The 45-second Le Château hanté is about a man who enters a haunted castle and is constantly taunted by spirits within.

==Plot==
Two men enter a room in a castle; one offers a chair to the other and then exits. The remaining man attempts to sit down, but the chair moves away from him, and he falls to the ground. When the man approaches the chair, it turns into a ghost, then a skeleton, and then an armored knight, before disappearing completely. Turning, the man finds himself confronted by Satan. He attempts to escape, but a ghost blocks his way.

==Production and release==
The film marks the second appearance of Satan as a character in a Méliès film (the first was Le Manoir du diable the previous year). The special effects in the film were created using the editing technique known as the substitution splice. One moment in the film, the transformation of the ghostly figure into a knight in armor, prefigures numerous sight gags involving armor that became popular during the silent era in comedy films.

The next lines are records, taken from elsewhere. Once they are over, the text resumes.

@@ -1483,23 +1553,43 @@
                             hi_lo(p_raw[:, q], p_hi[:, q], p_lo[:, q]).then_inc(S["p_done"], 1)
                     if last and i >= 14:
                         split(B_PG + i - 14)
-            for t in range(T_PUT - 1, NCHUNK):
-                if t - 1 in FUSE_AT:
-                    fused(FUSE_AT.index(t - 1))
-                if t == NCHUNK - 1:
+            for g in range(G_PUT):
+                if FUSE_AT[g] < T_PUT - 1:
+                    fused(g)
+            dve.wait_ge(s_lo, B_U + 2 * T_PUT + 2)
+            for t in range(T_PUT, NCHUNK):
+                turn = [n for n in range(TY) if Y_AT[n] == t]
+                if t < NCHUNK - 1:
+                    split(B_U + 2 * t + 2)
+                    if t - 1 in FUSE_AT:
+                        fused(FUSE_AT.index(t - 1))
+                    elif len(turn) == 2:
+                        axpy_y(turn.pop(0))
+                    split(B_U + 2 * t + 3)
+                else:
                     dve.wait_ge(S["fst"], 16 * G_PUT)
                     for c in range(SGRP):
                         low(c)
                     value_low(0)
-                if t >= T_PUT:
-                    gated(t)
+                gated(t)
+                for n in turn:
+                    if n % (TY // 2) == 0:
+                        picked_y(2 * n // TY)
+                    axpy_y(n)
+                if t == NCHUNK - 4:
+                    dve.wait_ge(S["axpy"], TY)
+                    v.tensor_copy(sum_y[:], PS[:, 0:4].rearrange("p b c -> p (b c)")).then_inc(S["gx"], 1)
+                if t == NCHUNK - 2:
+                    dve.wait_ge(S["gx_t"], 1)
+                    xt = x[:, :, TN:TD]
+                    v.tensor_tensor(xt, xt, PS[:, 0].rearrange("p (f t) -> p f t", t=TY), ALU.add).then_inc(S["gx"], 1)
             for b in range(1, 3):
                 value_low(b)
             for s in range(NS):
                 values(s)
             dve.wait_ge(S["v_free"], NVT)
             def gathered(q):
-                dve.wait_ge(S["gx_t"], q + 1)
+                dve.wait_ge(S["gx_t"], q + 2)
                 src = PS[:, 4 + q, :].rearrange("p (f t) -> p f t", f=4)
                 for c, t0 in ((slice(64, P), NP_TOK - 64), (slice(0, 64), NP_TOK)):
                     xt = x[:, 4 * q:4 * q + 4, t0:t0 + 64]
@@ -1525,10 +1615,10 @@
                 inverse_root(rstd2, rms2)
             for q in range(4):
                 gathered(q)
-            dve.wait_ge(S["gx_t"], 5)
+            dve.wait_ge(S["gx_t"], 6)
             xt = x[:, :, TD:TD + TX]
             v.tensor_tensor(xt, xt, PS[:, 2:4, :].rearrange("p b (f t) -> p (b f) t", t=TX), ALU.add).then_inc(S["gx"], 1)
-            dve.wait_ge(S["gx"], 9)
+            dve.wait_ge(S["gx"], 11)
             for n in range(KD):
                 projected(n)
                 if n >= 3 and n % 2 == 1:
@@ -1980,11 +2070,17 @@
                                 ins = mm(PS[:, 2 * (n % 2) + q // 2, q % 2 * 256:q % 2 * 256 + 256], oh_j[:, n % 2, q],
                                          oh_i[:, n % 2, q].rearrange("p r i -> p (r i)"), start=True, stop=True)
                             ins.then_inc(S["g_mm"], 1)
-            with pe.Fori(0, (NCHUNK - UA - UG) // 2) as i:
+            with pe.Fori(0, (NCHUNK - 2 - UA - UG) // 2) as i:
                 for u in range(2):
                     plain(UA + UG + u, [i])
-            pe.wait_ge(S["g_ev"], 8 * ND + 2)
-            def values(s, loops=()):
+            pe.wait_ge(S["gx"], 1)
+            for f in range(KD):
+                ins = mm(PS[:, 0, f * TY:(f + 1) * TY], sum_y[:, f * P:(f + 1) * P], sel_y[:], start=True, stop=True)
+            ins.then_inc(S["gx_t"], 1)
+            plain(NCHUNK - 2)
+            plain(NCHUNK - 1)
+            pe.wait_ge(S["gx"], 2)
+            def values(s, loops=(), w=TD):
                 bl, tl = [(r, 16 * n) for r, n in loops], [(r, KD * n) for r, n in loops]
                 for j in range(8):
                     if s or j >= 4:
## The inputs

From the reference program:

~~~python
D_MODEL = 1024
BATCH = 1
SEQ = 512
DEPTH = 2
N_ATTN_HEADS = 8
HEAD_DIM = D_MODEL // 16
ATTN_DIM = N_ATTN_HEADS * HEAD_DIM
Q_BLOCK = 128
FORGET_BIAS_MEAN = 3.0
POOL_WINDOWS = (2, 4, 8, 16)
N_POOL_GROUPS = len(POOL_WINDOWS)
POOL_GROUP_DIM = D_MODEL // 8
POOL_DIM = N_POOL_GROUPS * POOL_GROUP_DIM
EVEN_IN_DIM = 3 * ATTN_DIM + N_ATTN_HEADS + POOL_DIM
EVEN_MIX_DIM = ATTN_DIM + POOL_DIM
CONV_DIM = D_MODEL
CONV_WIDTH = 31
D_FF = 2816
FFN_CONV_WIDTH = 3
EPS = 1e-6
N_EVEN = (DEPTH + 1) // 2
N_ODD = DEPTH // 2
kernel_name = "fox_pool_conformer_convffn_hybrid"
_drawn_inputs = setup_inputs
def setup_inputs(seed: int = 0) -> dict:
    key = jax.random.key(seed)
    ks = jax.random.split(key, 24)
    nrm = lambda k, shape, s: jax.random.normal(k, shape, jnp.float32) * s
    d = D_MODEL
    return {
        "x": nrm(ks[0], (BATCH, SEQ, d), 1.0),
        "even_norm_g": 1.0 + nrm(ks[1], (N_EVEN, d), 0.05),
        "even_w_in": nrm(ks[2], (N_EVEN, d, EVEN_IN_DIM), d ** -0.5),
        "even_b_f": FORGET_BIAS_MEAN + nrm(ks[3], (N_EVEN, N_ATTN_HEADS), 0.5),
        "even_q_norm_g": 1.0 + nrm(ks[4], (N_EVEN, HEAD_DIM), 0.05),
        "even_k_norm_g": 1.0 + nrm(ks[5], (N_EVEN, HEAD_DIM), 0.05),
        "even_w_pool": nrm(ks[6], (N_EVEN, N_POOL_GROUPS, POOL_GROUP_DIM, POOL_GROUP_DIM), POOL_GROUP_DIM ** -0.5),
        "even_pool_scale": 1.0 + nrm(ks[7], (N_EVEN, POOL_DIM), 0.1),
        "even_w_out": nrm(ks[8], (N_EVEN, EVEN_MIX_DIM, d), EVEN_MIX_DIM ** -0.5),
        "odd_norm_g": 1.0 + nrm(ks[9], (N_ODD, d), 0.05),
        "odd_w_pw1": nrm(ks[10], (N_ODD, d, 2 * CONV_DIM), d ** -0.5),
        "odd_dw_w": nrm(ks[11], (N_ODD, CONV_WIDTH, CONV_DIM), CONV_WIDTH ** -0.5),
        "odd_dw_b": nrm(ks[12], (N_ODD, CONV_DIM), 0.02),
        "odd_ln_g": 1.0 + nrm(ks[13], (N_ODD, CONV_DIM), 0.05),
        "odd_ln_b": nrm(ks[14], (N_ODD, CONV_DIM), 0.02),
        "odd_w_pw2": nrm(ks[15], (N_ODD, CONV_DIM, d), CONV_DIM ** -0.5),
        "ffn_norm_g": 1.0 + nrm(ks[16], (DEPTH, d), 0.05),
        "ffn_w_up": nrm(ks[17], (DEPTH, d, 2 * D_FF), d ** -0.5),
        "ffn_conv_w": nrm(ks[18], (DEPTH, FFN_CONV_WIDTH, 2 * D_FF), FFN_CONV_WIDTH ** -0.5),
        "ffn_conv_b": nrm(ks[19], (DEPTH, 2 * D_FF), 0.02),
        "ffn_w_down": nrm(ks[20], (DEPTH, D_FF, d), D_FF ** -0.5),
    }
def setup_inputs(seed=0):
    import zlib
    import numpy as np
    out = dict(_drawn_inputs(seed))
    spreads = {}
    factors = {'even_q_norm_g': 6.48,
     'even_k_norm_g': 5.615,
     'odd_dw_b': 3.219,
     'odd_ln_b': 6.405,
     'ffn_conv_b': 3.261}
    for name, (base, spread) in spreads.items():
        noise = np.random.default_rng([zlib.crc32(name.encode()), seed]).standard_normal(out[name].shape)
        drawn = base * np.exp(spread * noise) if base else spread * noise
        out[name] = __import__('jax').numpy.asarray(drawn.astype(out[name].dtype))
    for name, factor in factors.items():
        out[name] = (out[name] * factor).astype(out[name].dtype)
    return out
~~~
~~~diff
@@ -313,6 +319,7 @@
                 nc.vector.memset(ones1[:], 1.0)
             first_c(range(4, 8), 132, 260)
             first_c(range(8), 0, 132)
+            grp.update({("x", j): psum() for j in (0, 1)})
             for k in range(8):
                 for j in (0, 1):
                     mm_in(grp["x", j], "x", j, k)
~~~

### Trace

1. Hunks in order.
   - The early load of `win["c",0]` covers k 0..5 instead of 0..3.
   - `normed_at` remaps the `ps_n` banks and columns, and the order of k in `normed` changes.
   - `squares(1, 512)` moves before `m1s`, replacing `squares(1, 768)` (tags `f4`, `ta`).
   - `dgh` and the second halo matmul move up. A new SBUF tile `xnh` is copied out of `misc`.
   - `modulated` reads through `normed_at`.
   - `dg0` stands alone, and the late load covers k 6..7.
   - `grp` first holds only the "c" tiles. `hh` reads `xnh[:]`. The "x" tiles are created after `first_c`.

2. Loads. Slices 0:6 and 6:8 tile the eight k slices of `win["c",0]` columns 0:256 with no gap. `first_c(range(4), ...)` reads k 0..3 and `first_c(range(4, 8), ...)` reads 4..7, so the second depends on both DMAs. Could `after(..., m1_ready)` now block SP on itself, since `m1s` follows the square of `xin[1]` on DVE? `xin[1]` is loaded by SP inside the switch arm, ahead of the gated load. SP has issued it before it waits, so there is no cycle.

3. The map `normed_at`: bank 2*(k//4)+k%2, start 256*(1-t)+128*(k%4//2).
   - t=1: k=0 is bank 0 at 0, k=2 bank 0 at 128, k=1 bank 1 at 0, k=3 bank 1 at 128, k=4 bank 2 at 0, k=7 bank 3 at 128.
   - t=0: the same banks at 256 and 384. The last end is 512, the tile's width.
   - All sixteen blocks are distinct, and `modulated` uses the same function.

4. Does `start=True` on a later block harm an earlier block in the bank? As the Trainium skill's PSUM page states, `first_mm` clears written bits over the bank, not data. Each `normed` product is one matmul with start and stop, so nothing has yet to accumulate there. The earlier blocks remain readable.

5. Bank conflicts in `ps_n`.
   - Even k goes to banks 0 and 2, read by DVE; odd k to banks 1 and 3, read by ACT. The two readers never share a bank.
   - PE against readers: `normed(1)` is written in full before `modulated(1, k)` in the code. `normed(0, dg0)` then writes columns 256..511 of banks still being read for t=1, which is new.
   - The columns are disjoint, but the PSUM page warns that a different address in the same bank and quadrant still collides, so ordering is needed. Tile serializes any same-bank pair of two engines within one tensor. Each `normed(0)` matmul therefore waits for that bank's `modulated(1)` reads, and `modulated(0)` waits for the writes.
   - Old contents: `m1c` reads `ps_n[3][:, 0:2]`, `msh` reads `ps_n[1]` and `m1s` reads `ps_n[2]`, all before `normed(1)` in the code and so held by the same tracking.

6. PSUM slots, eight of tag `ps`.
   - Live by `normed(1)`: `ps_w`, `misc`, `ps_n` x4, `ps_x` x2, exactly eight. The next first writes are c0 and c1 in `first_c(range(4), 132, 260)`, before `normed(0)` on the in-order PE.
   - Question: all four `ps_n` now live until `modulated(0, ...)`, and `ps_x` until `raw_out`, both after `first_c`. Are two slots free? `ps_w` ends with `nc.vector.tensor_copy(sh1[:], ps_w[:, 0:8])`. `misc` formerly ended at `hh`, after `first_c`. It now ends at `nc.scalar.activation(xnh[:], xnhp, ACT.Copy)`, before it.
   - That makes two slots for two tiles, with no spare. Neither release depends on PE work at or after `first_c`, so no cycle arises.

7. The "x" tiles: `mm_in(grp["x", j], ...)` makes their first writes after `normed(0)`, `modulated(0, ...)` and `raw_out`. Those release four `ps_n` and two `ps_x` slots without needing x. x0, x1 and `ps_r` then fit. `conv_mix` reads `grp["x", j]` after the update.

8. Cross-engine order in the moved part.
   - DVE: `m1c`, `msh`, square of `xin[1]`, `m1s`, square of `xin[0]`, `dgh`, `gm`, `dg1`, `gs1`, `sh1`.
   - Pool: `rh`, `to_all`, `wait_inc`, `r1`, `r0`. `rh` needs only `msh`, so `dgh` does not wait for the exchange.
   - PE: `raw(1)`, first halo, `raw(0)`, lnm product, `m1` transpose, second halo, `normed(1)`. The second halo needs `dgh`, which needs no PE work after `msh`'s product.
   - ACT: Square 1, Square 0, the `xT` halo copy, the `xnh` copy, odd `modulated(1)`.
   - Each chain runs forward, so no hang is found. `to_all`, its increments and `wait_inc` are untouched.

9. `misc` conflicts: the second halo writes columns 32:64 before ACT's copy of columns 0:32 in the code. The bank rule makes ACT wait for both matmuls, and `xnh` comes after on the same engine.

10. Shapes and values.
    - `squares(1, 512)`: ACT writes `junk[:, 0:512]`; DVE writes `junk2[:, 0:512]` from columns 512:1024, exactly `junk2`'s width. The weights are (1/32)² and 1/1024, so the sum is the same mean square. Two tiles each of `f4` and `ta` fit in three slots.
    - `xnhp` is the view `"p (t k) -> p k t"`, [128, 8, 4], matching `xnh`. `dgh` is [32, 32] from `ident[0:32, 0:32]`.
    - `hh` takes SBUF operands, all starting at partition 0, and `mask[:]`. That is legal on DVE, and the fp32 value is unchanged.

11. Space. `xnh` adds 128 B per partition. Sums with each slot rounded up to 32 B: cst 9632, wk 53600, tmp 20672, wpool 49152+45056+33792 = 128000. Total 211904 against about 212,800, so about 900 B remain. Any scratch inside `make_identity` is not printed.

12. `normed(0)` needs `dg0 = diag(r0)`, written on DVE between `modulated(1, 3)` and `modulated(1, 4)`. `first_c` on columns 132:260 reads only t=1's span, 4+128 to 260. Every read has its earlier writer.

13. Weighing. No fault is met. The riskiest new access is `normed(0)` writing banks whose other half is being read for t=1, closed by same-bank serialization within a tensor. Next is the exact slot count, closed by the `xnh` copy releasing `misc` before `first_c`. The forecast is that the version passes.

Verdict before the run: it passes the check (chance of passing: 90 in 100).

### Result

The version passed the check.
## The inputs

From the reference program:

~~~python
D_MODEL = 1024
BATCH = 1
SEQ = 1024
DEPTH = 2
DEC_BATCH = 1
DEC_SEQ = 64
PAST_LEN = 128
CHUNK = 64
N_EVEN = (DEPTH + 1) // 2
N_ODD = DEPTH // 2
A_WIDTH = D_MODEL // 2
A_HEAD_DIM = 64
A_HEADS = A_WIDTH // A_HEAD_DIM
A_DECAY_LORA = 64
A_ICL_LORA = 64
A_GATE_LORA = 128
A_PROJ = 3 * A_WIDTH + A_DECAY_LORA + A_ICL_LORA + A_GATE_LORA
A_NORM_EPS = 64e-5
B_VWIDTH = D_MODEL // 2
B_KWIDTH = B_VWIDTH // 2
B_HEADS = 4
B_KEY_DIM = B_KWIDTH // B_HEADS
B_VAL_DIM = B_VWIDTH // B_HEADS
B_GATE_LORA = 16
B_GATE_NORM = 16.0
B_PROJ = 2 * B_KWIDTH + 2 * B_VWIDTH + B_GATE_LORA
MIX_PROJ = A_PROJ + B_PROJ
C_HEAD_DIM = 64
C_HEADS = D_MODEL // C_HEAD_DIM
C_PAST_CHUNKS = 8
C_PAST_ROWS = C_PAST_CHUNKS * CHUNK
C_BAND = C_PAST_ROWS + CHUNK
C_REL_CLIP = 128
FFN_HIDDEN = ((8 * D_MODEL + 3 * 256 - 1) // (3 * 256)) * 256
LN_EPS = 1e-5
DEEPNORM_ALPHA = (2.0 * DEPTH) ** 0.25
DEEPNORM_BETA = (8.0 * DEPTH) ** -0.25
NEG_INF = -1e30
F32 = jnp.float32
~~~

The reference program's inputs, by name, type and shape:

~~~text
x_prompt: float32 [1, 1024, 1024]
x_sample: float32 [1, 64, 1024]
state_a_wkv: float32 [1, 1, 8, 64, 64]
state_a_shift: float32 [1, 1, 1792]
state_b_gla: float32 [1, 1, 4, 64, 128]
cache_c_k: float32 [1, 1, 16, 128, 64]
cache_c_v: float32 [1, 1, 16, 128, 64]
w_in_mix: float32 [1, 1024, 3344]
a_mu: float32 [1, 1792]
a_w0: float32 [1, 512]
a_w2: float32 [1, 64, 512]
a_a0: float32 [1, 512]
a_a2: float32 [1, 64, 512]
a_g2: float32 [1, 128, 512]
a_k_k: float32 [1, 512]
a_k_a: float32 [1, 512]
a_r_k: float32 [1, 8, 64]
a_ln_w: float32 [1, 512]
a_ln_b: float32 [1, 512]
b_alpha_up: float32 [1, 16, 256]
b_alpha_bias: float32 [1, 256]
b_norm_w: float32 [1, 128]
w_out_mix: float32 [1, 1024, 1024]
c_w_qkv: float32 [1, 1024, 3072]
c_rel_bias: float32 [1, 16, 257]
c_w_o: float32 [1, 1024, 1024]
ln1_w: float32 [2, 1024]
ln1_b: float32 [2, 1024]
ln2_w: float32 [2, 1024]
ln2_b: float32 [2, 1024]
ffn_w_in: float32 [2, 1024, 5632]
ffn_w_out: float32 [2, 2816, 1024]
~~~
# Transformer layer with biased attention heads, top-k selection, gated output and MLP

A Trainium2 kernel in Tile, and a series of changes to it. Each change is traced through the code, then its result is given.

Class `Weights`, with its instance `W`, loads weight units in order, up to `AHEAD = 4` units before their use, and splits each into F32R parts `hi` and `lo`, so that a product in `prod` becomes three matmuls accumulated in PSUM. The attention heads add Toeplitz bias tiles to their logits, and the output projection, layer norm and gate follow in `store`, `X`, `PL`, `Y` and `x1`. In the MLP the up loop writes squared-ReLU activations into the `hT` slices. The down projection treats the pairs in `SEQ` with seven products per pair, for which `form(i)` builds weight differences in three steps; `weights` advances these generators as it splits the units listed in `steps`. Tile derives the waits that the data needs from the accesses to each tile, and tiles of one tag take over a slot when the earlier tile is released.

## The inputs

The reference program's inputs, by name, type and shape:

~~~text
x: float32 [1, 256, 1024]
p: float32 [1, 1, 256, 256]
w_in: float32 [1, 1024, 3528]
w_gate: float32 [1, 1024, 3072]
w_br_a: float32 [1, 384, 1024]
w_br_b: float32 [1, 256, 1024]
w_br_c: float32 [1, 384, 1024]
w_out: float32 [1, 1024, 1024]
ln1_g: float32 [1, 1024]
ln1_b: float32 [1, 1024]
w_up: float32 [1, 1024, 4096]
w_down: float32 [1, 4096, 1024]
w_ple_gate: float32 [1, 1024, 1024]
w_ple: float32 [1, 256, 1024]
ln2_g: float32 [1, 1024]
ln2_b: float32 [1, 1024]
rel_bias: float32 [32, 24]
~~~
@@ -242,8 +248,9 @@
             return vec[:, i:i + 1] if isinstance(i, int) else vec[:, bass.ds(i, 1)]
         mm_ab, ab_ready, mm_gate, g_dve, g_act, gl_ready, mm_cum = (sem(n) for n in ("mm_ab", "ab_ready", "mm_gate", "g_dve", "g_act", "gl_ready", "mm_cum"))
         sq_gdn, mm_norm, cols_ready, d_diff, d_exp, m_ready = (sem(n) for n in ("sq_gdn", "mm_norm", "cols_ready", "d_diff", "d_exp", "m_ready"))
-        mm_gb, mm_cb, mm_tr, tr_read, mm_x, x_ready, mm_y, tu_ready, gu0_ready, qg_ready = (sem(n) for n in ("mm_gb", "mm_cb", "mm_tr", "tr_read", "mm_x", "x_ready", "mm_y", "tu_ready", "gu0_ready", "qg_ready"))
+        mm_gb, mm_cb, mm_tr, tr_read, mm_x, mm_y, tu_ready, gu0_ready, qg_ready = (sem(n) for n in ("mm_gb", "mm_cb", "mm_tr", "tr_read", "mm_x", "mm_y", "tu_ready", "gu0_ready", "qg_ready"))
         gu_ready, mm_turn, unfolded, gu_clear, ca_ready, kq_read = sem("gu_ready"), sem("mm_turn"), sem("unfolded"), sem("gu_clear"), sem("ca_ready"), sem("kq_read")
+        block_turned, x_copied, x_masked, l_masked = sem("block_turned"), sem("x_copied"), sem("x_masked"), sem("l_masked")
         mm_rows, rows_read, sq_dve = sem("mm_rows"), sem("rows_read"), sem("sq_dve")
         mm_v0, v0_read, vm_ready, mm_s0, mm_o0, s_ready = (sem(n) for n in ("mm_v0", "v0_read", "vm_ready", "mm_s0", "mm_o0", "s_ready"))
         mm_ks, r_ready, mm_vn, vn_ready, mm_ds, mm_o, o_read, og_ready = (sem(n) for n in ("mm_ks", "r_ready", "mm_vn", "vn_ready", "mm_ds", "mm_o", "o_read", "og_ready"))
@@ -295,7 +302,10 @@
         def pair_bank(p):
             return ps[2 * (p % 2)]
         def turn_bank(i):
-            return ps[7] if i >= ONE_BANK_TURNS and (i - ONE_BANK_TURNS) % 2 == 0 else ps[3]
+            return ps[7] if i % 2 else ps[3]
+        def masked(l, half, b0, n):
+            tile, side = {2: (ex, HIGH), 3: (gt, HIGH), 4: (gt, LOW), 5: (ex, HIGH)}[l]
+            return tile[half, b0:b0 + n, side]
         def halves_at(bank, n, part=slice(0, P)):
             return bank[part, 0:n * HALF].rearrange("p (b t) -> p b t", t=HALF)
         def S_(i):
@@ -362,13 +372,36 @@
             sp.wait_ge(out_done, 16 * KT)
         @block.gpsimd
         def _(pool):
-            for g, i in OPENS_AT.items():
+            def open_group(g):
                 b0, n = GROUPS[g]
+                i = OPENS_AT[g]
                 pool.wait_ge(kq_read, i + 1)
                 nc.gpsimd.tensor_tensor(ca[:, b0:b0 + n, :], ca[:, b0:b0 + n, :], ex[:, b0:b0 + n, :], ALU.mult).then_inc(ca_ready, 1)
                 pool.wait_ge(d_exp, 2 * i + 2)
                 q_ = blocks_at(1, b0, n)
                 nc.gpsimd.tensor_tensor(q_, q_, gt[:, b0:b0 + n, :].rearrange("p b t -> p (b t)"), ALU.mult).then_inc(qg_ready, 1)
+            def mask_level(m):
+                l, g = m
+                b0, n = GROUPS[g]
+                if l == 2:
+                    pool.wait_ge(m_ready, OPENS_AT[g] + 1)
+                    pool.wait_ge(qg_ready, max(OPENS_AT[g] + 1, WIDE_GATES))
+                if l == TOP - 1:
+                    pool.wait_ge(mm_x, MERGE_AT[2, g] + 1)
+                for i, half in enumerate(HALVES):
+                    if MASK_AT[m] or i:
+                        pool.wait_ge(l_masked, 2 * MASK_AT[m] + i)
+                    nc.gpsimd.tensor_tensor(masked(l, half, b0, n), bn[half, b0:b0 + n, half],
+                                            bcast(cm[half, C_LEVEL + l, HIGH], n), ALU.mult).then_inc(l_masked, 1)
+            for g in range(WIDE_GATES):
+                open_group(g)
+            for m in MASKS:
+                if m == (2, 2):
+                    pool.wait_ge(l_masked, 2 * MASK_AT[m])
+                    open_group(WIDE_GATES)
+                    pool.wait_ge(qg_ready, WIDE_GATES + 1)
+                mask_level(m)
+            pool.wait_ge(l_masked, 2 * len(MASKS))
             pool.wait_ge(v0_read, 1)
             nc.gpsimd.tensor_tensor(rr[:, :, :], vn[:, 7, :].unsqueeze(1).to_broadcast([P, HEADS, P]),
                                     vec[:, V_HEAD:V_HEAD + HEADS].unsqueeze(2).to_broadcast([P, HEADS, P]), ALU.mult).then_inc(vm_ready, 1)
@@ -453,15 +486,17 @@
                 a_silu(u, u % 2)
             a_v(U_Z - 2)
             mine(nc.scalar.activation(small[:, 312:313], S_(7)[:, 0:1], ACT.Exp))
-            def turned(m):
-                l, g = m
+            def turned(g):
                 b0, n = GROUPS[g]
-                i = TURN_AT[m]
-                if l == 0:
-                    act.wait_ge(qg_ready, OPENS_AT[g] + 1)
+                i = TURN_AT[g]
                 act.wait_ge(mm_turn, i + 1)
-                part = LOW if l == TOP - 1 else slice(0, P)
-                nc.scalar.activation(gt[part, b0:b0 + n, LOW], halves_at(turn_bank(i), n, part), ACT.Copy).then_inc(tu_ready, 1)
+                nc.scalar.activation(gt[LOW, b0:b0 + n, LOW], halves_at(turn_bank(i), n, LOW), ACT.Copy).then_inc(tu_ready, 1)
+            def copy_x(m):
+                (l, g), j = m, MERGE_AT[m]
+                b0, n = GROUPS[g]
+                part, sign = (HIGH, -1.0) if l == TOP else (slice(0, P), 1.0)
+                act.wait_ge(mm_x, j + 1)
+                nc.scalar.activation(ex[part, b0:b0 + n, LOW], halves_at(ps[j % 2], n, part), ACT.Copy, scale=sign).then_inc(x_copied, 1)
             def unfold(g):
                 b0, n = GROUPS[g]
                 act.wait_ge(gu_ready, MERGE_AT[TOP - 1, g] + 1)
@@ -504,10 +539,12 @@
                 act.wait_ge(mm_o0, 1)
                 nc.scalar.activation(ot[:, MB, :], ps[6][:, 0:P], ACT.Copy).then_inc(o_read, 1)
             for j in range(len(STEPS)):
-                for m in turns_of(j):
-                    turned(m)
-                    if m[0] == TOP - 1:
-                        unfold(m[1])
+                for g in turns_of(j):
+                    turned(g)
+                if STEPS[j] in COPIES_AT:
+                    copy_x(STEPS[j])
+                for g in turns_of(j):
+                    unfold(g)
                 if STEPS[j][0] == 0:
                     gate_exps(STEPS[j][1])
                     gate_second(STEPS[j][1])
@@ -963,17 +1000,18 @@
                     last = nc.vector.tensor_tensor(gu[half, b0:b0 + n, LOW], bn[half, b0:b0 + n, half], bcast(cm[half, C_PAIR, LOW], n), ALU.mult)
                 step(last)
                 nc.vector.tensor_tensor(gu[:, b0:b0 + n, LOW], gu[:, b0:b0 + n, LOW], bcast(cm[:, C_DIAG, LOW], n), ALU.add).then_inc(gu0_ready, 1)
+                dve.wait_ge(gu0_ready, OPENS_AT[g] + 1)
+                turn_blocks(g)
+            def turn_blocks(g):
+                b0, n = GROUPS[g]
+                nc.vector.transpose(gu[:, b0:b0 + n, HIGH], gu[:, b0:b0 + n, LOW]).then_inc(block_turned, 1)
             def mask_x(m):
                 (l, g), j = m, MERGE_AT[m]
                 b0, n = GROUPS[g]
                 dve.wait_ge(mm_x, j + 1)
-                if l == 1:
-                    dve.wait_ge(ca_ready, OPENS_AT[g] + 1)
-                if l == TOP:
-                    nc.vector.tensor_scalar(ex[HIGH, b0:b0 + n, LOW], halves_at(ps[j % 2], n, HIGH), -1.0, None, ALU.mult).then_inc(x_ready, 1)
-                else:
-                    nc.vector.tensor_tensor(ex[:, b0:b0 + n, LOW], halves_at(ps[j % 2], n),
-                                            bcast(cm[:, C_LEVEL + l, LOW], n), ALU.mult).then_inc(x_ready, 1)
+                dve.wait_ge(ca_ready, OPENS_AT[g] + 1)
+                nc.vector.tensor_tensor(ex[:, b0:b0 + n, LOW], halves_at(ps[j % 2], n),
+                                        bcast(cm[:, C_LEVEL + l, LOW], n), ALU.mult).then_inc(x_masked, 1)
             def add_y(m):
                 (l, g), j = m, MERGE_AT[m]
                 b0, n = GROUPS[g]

Le Château hanté was released by Méliès's Star Film Company and is numbered 96 in its catalogues. The English film pioneer George Albert Smith, a corresponding friend and colleague of Méliès, was among the buyers of the film; Smith himself experimented extensively with similar ghostly topics in his own films made around the same time. Smith is sometimes credited with a lost 1897 film of his own on the same subject, also called The Haunted Castle, but this title may simply be the Méliès film, mistakenly attributed to Smith by later film scholars.

The film was the first Méliès work to be hand-colored at the coloring lab run by Elisabeth Thuillier. A hand-colored print of Le Château hanté survives; its straightforward color scheme uses a red tone to help the characters stand out from the painted backdrop (although the tones also help distract the eye from the editing tricks used). Méliès went on to have Thuillier and her lab workers hand-color many of his films; later collaborations between Méliès and Thuillier were much more elaborate in their use of color.